Anche qui, per azioni svolte al di là delle linee, venne decorato due volte al
valor militare. Al termine della campagna,
riprese il suo lavoro di Ministro fino al febbraio del 1943 pochi mesi prima
della caduta di Mussolini. Dopo il 25 luglio del 43 cominciò immediatamente la
persecuzione dei fascisti con
arresti, perquisizioni. Morirono in drammatiche circostanze Ettore Muti e il
maresciallo Cavallero, entrambi strettissimi amici di mio
padre. Preavvisati dall'Ambasciata germanica di essere in pericolo di
vita, mio padre ed io raggiungemmo con una rocambolesca avventura l'aereo di
Kesserling, presso Lucca, che ci portò al quartier generale di Hitler sui laghi
Masuri (confine Russo). Era il 17 agosto 1943. Eravamo completamente
isolati dall'Italia, senza contatti e notizie. La notte fra l'8 e il 9 settembre
1943, mio padre fu improvvisamente convocato da Hitler, che sovraeccitato e
infuriato, gli comunicò l'armistizio italiano.
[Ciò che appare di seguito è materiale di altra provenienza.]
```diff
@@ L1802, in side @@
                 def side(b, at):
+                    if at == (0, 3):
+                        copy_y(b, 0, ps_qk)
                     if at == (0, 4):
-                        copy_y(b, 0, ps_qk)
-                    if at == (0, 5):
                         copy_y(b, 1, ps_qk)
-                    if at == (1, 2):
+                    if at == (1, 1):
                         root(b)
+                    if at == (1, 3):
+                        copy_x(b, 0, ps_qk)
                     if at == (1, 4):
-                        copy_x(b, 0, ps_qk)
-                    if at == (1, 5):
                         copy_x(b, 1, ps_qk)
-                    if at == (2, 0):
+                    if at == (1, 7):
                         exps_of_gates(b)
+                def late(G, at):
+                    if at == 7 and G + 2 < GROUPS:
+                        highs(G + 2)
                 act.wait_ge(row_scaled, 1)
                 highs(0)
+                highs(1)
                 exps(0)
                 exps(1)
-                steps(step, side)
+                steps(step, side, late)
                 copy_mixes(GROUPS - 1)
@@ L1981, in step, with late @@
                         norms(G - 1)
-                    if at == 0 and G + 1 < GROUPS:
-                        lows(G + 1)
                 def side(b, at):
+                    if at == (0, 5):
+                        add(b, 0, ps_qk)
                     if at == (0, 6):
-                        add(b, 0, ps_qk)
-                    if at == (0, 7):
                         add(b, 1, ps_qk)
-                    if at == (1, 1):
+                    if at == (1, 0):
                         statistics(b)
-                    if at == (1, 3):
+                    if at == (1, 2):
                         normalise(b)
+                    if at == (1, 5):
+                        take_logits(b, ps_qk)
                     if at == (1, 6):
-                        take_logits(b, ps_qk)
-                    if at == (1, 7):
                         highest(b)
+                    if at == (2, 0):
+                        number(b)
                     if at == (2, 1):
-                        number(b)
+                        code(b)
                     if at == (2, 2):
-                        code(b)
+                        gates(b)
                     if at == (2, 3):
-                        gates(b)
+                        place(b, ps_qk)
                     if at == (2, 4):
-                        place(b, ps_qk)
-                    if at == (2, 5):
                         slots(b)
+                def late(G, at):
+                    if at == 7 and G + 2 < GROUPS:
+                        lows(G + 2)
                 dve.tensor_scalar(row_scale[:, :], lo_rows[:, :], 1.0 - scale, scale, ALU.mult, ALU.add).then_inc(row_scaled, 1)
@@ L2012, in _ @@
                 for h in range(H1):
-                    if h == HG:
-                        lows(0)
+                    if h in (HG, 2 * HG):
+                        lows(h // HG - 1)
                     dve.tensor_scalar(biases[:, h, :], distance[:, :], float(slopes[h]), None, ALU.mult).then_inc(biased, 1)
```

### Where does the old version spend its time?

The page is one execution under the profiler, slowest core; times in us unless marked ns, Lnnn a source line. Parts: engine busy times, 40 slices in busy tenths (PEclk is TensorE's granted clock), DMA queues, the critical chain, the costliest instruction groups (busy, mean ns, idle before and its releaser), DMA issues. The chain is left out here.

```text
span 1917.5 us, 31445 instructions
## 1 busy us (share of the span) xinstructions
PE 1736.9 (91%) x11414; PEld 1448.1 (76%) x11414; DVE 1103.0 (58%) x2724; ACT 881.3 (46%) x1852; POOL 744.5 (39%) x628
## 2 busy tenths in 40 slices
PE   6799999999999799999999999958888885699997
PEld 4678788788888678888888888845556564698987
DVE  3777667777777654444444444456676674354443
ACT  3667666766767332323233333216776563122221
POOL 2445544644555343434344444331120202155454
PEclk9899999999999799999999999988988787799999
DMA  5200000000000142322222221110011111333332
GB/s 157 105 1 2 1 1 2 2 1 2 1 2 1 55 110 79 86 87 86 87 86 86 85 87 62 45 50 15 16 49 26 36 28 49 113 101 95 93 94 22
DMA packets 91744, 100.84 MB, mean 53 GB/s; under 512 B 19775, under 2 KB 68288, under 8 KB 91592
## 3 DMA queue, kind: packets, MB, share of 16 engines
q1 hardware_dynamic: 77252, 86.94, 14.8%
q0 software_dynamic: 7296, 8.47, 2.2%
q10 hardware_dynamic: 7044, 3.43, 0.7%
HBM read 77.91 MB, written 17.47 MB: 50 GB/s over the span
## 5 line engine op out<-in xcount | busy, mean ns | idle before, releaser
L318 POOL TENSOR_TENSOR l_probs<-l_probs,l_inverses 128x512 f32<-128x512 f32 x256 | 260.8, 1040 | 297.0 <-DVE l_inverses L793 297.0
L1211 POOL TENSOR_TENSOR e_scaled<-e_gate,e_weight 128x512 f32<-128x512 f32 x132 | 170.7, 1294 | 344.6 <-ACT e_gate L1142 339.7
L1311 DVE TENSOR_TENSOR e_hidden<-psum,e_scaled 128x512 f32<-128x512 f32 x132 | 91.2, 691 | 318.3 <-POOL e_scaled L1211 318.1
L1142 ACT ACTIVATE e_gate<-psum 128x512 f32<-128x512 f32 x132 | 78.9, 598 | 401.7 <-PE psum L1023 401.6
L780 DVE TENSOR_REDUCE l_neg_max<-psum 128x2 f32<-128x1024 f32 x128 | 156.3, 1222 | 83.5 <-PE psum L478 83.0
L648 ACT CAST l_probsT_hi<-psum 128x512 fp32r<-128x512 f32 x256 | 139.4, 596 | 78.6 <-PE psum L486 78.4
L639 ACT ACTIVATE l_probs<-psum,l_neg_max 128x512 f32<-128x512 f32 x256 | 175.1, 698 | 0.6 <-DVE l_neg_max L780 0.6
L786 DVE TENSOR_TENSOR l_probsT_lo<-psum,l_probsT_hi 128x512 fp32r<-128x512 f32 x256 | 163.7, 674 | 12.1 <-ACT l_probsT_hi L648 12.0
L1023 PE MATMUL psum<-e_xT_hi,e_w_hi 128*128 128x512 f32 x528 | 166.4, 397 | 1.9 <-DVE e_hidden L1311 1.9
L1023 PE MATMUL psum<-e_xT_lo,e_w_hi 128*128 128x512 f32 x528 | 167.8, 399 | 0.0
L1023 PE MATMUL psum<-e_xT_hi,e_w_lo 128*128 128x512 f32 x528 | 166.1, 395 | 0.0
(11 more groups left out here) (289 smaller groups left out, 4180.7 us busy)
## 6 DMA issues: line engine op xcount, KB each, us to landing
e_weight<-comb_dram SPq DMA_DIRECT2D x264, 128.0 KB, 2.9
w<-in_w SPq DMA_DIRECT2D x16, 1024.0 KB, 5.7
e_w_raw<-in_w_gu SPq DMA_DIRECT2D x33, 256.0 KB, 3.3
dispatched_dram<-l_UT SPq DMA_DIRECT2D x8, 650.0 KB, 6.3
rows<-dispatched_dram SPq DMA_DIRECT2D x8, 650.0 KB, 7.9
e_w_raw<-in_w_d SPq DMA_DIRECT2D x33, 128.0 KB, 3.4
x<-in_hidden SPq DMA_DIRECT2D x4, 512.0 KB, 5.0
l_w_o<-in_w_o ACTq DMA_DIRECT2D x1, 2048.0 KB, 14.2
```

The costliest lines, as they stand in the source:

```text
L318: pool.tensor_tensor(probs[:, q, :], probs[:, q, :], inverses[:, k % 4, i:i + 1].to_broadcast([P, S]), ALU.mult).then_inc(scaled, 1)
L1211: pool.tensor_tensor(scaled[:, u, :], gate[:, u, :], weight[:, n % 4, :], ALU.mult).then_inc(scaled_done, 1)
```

Hitler chiese a mio padre lumi e
consigli su chi poteva prendere le redini del paese. Mio padre indicò senza
esitazione Mussolini come l'unico che poteva avere ancora credito in Italia. Il 12
settembre Mussolini fu liberato dalla sua prigione sul Gran Sasso dai
paracadutisti di Student che da sempre conoscevano la località di
detenzione. Il 17 settembre 1943 mio padre prese possesso a Roma del Comando
della M.V.S.N raccogliendo ciò che rimaneva della Milizia, dei Carabinieri,
della Polizia Africa Italiana ed accogliendo numerosi giovani volontari, che lo
ricordavano e lo stimavano come ex combattente. Mio padre riuscì a creare la Guardia Nazionale Repubblicana che
comandò fino al 24 agosto 1944. Alla richiesta avanzata dal Maresciallo
Graziani di 7.000 uomini da destinare alla difesa contraerea, mio padre rispose negativamente ed in
maniera molto energica.
Tale atteggiamento indusse Mussolini ad esonerarlo dal
comando della G.N.R. Mio padre non solo era un fedelissimo della
prima ora, ma gli voleva anche molto bene, pur tuttavia rifiutò recisamente di
mandare all'artiglieria contraerea,( sotto il comando tedesco), migliaia di
giovani, tutti volontari, che come appartenenti ai reparti d'assalto
desideravano ritornare al fronte sotto bandiera italiana. I rapporti con i
tedeschi andarono via via peggiorando dopo i tagli di armi, mezzi ed equipaggiamenti a suo tempo formalmente promessi dallo
stesso Hitler.
Per procurarsi armi e soprattutto benzina, elementi della G.N.R.,
travestiti da
partigiani, assaltarono più volte magazzini tedeschi pieni di materiale italiano
requisito. Estromesso anche dal comando della GNR, e rimasto soltanto Presidente dell'O.N.B.
(che
si occupava di assistenza
alle famiglie) rimase presidente
della Federazione Italiana Sport Invernali, presidenza che aveva dal 1926. In
tale veste, dopo i noti scontri con i tedeschi, ricevette sollecitazioni da noti maestri di sci e guide alpine a lasciare la Repubblica
Sociale e a unirsi ai partigiani in montagna, cosa che rifiutò. Il 25 aprile
del '45 mio padre, con gli Ufficiali della G.N.R. che erano rimasti alle sue
dipendenze, chiese di essere ricevuto da Mussolini. Preciso che
mio padre deve la sua salvezza ad un piano predisposto ormai da tempo. Aveva infatti
individuato e preparato una casa che lo avrebbe ospitato, in caso di
necessità una volta finita la guerra, consentendogli di attendere l'evolversi
della situazione politica. Per una spiata fu invece arrestato il 28
giugno 1945. Dopo l'arresto è rimasto in prigione per cinque anni, subendo processi
e severissime indagini finanziarie, morali e
patrimoniali. Renato Ricci morirà
a Roma nel 1956.
(immagini
tratte dal racconto riassunto)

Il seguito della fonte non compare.